Latest revision as of 15:50, 4 October 2023

Crystal Structure of the Heterodimeric NPAS1-ARNT ComplexCrystal Structure of the Heterodimeric NPAS1-ARNT Complex

Structural highlights

5sy5 is a 6 chain structure with sequence from Mus musculus. Full crystallographic information is available from OCA. For a guided tour on the structure components use FirstGlance.
Method:X-ray diffraction, Resolution 3.201Å
Resources:FirstGlance, OCA, PDBe, RCSB, PDBsum, ProSAT

Function

ARNT_MOUSE Required for activity of the Ah (dioxin) receptor. This protein is required for the ligand-binding subunit to translocate from the cytosol to the nucleus after ligand binding. The complex then initiates transcription of genes involved in the activation of PAH procarcinogens. The heterodimer with HIF1A or EPAS1/HIF2A functions as a transcriptional regulator of the adaptive response to hypoxia (By similarity).

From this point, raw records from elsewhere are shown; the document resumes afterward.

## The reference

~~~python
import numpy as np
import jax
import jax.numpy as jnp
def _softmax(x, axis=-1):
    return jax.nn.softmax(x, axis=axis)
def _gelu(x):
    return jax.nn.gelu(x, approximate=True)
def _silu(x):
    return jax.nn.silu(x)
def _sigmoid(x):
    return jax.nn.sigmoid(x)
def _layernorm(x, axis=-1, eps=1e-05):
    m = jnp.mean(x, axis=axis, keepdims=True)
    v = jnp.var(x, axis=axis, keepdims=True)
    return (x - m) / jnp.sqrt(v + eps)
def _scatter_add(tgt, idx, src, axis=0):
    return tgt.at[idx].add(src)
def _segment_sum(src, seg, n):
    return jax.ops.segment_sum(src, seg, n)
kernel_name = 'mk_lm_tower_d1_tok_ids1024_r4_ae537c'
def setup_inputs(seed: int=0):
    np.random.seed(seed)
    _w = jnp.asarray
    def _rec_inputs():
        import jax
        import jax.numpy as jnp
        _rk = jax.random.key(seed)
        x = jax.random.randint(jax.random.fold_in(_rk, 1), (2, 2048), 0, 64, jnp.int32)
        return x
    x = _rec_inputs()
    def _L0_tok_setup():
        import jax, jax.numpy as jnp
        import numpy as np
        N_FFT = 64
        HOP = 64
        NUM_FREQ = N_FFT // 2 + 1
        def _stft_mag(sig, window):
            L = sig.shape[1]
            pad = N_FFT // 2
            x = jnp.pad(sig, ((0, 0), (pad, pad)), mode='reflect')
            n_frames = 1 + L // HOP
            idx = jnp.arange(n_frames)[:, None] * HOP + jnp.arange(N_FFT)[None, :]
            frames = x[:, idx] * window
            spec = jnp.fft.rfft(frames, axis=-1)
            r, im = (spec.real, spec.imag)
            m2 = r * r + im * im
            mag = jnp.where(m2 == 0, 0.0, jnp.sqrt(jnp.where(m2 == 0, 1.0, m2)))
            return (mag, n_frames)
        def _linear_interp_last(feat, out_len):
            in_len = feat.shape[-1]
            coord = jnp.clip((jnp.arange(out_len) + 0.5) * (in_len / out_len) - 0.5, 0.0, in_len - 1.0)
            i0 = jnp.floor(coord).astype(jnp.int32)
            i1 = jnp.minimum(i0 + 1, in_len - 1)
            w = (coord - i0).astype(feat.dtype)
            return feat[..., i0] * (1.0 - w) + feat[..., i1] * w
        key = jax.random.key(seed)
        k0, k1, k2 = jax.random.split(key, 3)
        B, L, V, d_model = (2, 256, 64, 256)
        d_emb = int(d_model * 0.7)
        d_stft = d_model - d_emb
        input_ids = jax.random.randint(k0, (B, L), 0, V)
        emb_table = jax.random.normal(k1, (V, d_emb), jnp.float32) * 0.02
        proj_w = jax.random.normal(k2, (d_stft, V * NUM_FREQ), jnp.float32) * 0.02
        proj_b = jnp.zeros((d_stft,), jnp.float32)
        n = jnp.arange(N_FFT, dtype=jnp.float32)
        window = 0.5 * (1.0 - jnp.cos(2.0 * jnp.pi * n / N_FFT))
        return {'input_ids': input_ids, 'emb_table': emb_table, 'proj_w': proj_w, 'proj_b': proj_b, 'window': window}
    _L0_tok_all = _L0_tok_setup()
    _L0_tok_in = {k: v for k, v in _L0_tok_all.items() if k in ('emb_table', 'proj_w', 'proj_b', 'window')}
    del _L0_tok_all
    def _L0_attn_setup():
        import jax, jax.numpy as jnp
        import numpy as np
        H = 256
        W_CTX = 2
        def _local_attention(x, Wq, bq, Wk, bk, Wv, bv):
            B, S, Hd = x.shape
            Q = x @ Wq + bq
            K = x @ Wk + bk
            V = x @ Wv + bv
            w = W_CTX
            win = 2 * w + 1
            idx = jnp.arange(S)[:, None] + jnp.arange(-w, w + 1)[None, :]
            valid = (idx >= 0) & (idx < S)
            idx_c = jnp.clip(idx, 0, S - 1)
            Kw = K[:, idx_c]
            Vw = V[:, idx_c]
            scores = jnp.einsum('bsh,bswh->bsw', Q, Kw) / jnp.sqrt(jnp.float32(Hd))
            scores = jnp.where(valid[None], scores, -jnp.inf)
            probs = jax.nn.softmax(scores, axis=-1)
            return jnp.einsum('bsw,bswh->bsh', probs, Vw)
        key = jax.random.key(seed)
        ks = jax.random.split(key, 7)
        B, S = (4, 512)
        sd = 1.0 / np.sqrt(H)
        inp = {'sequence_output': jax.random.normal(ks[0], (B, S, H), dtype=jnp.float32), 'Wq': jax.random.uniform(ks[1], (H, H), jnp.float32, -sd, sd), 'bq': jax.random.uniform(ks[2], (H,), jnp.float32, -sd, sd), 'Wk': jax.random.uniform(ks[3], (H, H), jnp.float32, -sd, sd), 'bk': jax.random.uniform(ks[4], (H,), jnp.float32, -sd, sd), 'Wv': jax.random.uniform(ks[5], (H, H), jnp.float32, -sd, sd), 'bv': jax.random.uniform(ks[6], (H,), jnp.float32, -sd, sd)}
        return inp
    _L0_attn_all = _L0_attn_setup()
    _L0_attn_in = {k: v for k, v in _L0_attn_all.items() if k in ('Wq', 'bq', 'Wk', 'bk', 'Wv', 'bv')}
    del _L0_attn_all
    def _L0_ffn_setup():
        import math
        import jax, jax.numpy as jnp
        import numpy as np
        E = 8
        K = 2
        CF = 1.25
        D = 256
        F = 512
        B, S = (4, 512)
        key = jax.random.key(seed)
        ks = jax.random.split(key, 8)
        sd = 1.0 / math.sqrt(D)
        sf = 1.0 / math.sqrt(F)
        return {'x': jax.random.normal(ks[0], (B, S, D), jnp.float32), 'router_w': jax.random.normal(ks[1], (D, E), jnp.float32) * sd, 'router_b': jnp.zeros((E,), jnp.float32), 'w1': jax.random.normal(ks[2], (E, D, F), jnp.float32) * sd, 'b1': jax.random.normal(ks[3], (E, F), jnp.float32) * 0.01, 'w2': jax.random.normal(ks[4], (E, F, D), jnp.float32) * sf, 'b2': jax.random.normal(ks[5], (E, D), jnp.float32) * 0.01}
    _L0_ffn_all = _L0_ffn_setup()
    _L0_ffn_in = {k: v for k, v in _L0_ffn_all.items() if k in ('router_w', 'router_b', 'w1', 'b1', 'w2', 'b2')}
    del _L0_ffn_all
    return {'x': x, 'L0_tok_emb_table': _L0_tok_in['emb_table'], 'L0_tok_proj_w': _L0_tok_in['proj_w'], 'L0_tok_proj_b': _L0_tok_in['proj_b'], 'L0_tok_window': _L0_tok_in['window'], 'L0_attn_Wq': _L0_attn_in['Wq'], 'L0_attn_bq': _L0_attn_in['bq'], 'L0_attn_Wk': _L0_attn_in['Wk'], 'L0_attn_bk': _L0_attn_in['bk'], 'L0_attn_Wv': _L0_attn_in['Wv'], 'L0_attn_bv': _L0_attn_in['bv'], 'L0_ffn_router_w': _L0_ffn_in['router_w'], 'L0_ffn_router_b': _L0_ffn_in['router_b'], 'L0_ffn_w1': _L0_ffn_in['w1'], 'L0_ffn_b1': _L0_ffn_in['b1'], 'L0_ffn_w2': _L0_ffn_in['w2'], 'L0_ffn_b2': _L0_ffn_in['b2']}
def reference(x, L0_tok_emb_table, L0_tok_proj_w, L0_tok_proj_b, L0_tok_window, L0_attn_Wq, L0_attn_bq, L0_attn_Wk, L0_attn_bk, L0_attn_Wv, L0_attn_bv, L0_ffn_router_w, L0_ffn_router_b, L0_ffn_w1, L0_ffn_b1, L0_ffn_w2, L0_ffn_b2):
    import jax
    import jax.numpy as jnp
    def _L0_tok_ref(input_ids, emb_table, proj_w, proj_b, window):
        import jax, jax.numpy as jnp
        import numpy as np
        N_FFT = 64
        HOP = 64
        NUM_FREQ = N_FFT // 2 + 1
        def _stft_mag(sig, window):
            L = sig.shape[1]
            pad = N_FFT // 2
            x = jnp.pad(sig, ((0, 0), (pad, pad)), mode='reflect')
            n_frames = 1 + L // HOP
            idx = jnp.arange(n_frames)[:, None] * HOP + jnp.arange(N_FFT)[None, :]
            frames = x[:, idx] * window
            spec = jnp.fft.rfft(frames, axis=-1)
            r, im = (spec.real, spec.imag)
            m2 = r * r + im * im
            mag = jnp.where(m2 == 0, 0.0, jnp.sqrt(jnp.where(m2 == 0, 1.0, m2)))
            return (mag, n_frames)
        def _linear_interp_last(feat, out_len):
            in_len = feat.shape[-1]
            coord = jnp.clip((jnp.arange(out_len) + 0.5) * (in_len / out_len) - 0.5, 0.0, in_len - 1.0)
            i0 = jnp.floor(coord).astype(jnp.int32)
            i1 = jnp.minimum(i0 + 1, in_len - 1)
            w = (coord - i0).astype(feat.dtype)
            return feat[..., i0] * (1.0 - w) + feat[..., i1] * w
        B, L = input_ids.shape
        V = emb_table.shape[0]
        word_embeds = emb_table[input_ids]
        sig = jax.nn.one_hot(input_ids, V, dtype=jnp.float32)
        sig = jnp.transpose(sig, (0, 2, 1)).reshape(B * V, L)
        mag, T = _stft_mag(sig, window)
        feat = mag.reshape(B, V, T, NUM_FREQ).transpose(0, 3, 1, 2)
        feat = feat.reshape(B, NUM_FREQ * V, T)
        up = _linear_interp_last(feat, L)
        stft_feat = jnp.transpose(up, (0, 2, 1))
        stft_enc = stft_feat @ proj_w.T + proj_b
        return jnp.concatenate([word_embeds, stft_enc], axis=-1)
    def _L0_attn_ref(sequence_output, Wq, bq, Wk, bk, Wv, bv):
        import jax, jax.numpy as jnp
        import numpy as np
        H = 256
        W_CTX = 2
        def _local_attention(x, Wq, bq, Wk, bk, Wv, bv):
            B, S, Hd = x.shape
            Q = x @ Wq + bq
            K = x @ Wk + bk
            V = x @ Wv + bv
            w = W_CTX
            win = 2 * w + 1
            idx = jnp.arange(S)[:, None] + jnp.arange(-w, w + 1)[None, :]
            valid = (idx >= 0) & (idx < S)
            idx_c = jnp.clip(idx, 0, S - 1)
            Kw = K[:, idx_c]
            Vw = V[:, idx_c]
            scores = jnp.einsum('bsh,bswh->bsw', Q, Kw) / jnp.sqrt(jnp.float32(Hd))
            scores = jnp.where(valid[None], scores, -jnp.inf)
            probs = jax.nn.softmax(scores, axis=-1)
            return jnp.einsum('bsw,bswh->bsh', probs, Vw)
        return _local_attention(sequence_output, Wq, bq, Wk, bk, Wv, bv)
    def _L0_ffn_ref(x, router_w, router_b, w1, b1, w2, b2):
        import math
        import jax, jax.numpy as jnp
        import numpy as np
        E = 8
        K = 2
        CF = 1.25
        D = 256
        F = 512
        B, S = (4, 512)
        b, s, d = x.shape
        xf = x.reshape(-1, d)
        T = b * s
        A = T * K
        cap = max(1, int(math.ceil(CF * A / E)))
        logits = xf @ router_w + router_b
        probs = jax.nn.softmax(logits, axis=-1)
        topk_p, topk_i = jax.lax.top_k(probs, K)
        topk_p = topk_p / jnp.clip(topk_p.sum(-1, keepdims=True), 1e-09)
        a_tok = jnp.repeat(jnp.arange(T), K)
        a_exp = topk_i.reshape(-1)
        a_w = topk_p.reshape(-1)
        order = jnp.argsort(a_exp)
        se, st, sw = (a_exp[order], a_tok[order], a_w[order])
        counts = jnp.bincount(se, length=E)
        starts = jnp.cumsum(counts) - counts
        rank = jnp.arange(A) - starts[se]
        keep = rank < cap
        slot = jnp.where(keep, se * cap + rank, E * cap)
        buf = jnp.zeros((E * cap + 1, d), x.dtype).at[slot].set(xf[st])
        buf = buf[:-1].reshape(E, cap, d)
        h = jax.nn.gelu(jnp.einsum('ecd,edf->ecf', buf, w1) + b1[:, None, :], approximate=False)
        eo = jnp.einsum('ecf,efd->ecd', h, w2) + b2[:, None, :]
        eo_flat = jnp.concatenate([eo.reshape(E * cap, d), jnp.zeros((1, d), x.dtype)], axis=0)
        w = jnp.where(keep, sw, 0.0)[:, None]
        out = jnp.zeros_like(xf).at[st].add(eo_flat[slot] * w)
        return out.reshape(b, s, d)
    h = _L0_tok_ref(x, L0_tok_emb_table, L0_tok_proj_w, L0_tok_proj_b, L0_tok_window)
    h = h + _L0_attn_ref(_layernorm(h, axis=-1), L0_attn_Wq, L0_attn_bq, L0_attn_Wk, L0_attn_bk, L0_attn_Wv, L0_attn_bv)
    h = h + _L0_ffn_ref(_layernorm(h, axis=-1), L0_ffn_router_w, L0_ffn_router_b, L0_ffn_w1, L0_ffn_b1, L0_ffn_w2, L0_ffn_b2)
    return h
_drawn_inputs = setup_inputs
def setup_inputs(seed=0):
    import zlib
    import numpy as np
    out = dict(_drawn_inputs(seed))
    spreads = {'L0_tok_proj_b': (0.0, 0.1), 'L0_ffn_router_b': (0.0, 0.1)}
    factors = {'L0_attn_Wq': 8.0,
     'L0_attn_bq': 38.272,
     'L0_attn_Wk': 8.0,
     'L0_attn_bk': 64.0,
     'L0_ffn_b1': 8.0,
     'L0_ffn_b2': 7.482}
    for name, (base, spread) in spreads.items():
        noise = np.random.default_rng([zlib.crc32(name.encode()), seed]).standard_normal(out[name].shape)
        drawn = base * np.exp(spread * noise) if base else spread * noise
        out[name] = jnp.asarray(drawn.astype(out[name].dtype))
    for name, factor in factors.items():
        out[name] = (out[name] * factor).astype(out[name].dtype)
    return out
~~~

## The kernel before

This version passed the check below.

Publication Abstract from PubMed

The neuronal PAS domain proteins NPAS1 and NPAS3 are members of the basic helix-loop-helix-PER-ARNT-SIM (bHLH-PAS) family, and their genetic deficiencies are linked to a variety of human psychiatric disorders including schizophrenia, autism spectrum disorders and bipolar disease. NPAS1 and NPAS3 must each heterodimerize with the aryl hydrocarbon receptor nuclear translocator (ARNT), to form functional transcription complexes capable of DNA binding and gene regulation. Here we examined the crystal structures of multi-domain NPAS1-ARNT and NPAS3-ARNT-DNA complexes, discovering each to contain four putative ligand-binding pockets. Through expanded architectural comparisons between these complexes and HIF-1alpha-ARNT, HIF-2alpha-ARNT and CLOCK-BMAL1, we show the wider mammalian bHLH-PAS family is capable of multi-ligand-binding and presents as an ideal class of transcription factors for direct targeting by small-molecule drugs.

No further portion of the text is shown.